Chairing - It was suggested that the chair could be rotated among the
Reporting – Canada committed to preparing the meeting minutes and circulating
them to the participants for comments. Reporting would be covered in the terms
Level of Participation – It was agreed that the level of participation (senior officials
from each jurisdiction at the Director level and above) was appropriate. It was
suggested that higher level officials from the participating jurisdictions could be
invited to participate. It was also noted that the ability to bring in subject matter
experts on particular topics was valuable.
6. Do we limit participation or open it up further?

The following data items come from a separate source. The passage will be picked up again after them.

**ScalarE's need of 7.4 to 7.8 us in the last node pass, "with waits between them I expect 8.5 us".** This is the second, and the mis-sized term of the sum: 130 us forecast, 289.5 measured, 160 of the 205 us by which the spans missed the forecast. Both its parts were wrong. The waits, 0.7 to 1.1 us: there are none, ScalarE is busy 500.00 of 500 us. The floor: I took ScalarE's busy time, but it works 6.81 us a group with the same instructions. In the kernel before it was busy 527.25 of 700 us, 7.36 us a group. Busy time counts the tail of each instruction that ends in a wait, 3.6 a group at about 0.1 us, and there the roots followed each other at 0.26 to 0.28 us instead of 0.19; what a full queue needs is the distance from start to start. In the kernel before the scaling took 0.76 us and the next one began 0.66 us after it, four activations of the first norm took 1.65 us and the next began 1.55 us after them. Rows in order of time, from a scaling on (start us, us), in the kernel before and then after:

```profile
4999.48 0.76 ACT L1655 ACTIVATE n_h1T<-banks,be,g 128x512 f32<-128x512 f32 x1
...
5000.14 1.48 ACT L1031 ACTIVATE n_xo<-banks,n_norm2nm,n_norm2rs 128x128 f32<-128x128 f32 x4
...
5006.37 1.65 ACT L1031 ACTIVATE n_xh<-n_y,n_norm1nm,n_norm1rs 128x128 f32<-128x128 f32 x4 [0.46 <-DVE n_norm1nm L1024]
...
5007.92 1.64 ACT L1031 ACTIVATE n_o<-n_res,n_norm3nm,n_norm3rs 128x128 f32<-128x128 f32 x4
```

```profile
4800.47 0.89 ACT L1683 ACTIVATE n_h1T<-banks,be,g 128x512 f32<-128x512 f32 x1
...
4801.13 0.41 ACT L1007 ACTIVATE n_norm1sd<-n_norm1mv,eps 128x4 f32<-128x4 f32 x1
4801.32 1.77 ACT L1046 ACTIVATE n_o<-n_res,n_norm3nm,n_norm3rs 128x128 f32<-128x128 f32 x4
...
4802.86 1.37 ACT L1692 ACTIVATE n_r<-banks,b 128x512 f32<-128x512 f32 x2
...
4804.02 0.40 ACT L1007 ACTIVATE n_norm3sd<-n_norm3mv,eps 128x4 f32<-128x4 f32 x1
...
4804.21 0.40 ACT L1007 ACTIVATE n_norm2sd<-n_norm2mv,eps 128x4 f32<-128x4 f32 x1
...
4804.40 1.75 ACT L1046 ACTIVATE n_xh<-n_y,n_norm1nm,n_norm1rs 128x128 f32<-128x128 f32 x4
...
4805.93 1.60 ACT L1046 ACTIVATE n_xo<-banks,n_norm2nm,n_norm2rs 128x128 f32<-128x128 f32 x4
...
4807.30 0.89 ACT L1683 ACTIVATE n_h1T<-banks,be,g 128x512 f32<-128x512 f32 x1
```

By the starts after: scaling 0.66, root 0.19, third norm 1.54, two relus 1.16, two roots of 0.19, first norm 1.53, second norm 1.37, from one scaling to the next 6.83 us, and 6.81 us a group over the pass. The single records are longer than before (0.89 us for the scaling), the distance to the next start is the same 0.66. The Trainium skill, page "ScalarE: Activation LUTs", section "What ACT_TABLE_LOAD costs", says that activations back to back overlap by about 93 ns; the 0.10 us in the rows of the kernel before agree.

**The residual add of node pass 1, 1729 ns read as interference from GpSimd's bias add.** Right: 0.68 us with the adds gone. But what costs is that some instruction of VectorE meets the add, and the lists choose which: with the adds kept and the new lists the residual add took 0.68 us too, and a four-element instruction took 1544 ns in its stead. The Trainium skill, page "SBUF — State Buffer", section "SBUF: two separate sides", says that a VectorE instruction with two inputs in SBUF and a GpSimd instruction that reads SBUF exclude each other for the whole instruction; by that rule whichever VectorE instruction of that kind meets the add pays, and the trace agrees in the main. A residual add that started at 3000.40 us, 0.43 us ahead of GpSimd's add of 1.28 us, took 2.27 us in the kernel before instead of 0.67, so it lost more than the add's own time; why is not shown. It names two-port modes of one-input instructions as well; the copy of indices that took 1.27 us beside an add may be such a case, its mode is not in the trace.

There was widespread consensus that participation in this forum should continue to be
based on the shared principles of common-law legal systems. It was recognized that the
involvement of other jurisdictions with different systems could provide learning
opportunities, however, there was definite agreement that the shared legal basis added
greatly to the ability of the participants to discuss common problems and issues. It was
also noted that there are disadvantages in structuring the forum around a small group,
but that a larger group could change the dynamic significantly and make it more difficult
to engage in in-depth conversations on particular items. It was generally agreed that the
size of the group was appropriate and that creating a larger group at this stage could
hinder the discussion.
7. Do we involve the sector in any way?
It was agreed that the sector should have a role in the forum, but in a limited way and
not as an equal participant. Suggestions were to have guest speakers or a panel
discussion where regulators could learn from sector representatives and exchange
information with them. It was felt that the presence of the sector at the entire meeting
would limit the ability of the regulators to discuss issues openly.
8. Next Steps and Closing Remarks
Canada will prepare terms of reference and take the lead on information sharing for the
next six months, at which time the responsibility will be handed off to the Regulator that
comes forward to host the next conference.